「いのちの食べかた」を観てきた

先週末、シアターイメージフォーラムで上映中のドキュメンタリーフィルム「いのちの食べかた」を観てきました。

食糧生産の現場のドキュメンタリーというと、スキャンダラスな演出いっぱいに「現代の食はこんなに危ない!」みたいなことをヒステリックに叫ぶような番組は山ほどあるんだけど、この映画はぜんぜんそんなことなくて、淡々と映像が流れていくだけ。一切のナレーションも演出もなくただ淡々と、大規模な食肉加工場や農場のようすが流れてきます。
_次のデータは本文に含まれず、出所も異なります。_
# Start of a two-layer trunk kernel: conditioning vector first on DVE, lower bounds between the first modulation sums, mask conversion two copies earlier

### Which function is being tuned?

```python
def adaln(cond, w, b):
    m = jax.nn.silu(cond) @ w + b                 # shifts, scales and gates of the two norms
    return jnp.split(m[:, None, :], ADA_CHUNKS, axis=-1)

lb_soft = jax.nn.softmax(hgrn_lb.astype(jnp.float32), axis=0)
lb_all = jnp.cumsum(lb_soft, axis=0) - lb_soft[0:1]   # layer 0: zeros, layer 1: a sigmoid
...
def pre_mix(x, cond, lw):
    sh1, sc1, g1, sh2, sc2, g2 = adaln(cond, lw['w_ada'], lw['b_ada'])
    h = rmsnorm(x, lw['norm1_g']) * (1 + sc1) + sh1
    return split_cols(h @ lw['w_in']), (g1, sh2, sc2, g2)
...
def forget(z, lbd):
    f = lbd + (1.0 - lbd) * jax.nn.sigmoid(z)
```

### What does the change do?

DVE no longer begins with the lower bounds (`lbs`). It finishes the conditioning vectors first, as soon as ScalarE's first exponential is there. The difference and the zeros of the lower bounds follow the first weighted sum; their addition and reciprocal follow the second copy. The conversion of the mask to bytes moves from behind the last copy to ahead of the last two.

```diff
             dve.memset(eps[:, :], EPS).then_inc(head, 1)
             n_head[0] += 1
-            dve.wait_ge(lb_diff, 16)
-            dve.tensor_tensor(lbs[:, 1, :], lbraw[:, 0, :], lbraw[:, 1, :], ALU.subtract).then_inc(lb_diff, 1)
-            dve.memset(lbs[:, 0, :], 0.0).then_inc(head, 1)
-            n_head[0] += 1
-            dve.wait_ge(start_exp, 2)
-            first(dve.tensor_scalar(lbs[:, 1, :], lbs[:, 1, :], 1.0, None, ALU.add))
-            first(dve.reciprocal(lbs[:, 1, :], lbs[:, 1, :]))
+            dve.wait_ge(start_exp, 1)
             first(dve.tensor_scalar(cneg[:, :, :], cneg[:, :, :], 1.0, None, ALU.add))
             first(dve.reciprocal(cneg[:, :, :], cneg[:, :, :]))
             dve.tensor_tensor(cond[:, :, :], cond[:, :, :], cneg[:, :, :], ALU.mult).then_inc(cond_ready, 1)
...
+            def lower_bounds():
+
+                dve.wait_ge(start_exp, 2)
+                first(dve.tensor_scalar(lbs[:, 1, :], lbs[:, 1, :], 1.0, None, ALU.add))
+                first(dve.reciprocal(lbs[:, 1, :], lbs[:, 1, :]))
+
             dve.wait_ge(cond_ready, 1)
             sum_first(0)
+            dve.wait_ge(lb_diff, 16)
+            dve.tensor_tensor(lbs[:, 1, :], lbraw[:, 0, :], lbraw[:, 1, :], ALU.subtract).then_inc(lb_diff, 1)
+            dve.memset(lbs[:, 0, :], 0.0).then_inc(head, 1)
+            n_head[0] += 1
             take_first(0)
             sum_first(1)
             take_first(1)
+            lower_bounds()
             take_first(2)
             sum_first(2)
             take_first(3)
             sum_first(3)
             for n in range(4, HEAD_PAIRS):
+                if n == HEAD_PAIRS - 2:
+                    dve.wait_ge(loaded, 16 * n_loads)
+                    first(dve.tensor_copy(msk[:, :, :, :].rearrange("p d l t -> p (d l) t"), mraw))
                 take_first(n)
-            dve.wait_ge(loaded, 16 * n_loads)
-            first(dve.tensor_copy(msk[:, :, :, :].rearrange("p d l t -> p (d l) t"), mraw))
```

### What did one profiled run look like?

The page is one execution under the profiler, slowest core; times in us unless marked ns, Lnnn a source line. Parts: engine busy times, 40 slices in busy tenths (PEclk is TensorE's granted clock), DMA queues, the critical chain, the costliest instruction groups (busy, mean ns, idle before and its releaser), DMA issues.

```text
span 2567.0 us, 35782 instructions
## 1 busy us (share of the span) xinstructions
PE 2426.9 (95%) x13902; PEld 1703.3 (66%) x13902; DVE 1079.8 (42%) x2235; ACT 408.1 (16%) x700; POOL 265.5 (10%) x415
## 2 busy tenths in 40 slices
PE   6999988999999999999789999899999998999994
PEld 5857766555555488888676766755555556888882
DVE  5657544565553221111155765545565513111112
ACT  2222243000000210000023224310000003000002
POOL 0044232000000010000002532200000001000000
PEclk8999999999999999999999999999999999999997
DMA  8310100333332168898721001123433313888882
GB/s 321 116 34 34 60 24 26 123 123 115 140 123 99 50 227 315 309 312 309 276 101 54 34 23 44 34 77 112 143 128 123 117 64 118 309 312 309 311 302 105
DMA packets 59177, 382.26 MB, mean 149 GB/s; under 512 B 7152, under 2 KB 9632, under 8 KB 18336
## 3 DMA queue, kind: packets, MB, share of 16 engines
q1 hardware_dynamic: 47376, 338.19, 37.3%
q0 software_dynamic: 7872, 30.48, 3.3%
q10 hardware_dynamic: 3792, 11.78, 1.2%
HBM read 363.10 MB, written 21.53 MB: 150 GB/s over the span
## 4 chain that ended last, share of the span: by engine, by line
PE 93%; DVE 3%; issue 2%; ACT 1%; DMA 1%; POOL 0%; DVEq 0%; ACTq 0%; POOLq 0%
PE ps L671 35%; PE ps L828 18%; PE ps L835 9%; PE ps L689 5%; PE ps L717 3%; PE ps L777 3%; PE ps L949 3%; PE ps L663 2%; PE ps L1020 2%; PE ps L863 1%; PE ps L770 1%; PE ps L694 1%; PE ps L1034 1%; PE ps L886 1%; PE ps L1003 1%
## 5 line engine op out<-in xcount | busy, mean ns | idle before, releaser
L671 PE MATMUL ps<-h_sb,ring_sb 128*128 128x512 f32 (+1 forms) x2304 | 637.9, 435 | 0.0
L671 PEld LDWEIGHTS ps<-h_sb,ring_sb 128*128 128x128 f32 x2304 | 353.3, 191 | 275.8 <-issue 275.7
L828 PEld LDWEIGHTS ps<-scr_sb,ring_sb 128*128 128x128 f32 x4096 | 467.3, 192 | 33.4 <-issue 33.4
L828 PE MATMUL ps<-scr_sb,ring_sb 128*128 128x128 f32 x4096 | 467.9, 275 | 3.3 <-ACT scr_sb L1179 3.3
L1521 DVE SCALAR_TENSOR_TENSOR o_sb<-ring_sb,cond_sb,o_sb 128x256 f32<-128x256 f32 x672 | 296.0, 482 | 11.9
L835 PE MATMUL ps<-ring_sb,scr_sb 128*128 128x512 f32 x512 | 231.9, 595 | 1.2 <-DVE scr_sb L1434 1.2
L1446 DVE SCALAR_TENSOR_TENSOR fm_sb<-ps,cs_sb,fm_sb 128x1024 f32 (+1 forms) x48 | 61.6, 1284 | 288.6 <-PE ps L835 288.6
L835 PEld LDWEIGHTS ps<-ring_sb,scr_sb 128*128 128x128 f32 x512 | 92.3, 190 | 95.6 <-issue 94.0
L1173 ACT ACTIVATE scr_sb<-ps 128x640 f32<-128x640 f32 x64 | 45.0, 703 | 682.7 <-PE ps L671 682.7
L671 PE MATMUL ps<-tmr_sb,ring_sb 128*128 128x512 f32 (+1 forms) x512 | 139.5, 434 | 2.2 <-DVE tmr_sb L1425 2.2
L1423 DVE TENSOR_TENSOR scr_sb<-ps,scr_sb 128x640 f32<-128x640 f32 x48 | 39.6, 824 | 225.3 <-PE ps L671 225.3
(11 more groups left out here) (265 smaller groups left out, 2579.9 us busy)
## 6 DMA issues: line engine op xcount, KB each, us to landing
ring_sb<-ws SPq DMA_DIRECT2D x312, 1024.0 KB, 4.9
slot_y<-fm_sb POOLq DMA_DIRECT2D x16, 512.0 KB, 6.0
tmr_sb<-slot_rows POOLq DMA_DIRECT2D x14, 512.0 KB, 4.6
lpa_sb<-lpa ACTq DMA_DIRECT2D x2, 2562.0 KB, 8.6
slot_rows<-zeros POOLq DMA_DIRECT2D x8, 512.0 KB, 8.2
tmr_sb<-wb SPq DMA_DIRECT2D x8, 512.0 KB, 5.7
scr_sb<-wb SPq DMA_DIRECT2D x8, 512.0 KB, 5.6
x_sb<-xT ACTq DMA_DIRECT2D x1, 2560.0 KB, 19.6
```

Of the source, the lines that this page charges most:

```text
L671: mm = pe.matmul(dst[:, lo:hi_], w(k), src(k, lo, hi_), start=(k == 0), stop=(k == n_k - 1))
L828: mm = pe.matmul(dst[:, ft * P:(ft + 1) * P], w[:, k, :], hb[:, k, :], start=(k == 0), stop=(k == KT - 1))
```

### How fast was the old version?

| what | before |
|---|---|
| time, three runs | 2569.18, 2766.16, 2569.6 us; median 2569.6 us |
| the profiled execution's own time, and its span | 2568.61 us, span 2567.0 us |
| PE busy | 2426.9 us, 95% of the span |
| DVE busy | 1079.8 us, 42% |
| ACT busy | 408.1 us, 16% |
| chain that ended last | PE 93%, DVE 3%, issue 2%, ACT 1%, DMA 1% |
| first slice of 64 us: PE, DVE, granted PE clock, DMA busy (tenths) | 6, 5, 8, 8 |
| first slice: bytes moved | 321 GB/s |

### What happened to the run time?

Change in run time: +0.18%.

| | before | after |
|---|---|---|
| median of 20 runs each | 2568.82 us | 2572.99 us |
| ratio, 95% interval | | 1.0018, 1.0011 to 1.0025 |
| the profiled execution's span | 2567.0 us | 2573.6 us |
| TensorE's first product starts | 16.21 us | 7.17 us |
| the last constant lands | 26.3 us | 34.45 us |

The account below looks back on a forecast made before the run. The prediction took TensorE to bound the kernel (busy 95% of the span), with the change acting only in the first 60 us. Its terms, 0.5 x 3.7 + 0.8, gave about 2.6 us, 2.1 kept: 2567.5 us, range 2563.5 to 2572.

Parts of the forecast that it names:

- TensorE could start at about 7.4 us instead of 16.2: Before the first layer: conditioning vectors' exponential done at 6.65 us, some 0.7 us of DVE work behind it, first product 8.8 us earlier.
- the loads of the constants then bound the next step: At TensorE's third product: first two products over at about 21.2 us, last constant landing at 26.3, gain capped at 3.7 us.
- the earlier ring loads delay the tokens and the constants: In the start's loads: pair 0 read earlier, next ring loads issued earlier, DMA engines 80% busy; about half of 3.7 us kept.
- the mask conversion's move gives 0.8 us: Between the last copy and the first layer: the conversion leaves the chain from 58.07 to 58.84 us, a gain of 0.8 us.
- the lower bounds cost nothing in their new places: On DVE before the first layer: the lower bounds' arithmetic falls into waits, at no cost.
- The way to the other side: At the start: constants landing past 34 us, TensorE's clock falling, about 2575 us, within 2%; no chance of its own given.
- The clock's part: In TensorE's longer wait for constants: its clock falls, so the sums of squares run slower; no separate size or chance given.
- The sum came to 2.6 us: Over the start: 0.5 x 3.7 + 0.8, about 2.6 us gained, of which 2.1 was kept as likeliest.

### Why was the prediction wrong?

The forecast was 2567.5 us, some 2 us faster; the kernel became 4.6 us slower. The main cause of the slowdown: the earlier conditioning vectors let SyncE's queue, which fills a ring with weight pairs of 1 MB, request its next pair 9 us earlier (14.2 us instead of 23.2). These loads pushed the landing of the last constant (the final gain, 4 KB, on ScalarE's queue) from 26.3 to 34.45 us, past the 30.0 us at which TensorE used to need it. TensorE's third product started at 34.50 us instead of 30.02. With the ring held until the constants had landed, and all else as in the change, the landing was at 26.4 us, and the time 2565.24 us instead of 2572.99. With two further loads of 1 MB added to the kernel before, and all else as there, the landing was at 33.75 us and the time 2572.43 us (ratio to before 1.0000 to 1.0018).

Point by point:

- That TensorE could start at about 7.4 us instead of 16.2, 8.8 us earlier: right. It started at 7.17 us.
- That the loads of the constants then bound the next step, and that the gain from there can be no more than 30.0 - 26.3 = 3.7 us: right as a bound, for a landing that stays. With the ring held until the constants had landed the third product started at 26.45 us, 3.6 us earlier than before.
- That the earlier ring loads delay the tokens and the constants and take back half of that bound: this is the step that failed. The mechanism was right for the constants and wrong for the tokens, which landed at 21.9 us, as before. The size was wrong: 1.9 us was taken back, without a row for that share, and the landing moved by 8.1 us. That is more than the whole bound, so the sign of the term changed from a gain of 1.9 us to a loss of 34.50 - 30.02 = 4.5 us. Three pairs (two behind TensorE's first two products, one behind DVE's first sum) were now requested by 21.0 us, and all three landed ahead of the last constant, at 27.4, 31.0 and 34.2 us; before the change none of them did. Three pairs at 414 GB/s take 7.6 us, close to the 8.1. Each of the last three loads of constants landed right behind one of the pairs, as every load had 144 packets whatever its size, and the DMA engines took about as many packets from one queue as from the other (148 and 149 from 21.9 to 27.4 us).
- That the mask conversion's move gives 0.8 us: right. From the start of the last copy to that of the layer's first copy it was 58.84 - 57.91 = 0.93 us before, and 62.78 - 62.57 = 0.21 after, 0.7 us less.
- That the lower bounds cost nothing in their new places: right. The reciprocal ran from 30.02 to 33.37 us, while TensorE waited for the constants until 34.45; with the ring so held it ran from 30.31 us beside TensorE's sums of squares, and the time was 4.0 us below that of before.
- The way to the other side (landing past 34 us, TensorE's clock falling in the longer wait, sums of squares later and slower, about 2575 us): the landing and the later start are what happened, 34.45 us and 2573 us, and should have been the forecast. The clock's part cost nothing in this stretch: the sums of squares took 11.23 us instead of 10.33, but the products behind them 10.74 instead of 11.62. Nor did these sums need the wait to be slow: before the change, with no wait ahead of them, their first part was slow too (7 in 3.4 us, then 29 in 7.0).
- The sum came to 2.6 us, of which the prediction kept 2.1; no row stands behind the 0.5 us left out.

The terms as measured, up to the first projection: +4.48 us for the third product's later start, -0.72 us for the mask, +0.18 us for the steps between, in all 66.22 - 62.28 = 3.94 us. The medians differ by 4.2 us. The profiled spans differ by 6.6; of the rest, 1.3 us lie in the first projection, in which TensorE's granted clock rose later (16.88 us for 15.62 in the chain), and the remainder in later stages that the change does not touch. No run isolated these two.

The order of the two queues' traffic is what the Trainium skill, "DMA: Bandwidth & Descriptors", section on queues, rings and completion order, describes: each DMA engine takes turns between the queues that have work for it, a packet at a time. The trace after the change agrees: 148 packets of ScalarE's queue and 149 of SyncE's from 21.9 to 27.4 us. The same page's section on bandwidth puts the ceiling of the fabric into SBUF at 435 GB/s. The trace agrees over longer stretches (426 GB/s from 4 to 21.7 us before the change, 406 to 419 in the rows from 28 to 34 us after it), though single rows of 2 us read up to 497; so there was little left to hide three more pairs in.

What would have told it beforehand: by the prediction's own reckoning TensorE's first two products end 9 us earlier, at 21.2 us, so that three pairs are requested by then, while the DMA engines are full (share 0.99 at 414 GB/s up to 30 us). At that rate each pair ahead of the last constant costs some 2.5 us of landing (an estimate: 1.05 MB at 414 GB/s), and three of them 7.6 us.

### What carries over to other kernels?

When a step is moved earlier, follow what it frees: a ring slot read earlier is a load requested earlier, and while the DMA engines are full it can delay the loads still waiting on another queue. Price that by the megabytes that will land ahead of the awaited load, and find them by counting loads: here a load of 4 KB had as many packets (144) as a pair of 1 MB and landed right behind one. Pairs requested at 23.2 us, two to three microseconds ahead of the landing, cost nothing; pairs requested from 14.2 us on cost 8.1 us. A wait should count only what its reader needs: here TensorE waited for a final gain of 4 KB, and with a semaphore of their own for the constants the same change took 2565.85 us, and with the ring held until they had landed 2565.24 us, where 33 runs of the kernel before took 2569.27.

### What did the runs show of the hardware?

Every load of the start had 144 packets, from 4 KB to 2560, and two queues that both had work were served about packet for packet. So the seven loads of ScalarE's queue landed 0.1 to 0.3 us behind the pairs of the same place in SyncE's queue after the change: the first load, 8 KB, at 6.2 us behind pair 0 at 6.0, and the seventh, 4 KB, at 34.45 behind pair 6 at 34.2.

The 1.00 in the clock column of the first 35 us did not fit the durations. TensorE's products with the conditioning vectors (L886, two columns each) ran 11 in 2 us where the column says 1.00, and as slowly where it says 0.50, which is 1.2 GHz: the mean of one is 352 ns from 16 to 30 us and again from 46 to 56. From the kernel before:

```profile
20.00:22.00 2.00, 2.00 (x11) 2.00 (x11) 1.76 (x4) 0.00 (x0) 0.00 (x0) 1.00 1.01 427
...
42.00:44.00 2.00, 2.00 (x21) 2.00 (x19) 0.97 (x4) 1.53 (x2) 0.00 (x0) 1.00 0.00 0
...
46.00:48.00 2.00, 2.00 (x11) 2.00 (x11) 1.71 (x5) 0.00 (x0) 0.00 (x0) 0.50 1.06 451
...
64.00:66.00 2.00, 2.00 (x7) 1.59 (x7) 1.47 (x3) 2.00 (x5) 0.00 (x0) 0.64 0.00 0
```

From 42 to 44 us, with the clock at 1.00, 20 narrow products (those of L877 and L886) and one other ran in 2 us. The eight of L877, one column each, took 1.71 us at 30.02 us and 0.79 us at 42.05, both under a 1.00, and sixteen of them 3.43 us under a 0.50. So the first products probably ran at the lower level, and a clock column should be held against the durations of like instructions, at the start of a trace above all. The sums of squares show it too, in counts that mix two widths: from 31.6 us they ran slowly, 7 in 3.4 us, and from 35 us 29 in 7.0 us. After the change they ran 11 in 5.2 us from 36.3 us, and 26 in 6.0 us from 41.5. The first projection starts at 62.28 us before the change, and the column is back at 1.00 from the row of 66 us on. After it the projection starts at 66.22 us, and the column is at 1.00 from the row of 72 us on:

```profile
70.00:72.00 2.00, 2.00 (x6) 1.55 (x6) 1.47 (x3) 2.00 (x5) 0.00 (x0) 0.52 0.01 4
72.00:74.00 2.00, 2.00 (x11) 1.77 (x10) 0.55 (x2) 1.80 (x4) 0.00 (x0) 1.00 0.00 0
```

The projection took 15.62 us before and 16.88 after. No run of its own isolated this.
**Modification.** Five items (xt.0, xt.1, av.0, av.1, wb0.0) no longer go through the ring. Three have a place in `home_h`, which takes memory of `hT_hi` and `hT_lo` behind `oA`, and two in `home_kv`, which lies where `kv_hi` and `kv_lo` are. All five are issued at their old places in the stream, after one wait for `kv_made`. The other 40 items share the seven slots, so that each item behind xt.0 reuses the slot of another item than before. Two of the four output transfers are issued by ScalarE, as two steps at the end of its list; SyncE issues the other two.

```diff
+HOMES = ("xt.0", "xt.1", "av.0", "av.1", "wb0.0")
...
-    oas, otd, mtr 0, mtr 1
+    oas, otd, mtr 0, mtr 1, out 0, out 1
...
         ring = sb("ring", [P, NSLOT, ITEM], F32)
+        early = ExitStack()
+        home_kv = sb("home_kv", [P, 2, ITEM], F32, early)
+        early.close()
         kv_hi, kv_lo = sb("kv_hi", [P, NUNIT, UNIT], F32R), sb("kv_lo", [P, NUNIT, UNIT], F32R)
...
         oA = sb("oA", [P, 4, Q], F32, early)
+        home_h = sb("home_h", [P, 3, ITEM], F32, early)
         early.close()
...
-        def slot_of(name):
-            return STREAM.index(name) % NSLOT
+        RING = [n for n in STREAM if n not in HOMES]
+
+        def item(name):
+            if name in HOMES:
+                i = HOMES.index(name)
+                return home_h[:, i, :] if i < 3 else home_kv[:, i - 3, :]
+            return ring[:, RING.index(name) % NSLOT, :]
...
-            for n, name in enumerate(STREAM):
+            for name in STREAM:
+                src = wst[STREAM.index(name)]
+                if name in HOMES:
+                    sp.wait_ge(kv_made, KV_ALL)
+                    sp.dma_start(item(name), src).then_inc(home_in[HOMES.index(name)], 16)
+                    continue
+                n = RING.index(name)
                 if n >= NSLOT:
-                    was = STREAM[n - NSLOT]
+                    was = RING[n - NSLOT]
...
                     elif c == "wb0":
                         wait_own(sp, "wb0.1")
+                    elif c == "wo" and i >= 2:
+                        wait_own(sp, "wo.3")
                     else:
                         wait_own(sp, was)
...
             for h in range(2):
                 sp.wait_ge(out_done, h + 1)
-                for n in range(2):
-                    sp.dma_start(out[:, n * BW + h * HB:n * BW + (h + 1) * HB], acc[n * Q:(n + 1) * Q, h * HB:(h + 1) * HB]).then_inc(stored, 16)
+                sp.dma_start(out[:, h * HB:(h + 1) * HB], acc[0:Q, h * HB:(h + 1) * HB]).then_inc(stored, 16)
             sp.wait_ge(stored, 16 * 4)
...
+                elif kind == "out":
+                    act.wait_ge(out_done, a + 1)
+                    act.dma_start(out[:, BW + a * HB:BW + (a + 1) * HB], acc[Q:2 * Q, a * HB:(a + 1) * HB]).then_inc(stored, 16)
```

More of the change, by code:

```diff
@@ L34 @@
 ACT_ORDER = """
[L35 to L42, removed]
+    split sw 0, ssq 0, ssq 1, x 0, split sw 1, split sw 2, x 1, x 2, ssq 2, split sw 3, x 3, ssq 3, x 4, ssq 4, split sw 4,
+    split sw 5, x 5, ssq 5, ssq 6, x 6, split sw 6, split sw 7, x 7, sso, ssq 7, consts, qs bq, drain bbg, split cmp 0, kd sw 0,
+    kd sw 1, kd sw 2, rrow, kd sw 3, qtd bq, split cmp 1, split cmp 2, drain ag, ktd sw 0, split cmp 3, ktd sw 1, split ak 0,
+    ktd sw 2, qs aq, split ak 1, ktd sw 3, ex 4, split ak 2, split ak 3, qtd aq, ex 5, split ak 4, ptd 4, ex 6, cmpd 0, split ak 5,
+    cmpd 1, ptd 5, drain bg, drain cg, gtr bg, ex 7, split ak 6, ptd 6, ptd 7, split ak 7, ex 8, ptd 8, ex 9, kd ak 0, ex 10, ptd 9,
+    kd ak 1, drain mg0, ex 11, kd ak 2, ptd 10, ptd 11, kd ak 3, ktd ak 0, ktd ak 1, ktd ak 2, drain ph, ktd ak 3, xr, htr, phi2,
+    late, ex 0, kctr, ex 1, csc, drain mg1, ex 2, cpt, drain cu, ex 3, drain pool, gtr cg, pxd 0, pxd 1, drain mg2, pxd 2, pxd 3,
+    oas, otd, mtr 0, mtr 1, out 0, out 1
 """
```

たとえばベルトコンベアに乗せられて運ばれる大量のヒヨコとか、一面のヒマワリ畑に農薬を散布する飛行機とか、無言でランチを食べる職員とか。食肉加工場で、牛を電気ショックで気絶させるシーンとか、天井から吊るして腹裂いて内臓を取り出すシーンとかもある。
だから人によってはツマラナイ、キモチワルイ映像の羅列と思うかもしれないのだけど、わたしはとても面白かったし、観てよかったなあと思った。映像は淡々としていたけど、興味本位ではない、監督の食糧の撮りかたにはとても愛情を感じたし、全体的にかわいい。チャーミングな映画です。
わたしもこれからは、スーパーで売られている肉のミンチや魚の切り身にも、今までよりちょっとだけ愛情をもって、おいしく食べられるような気がしたのでした。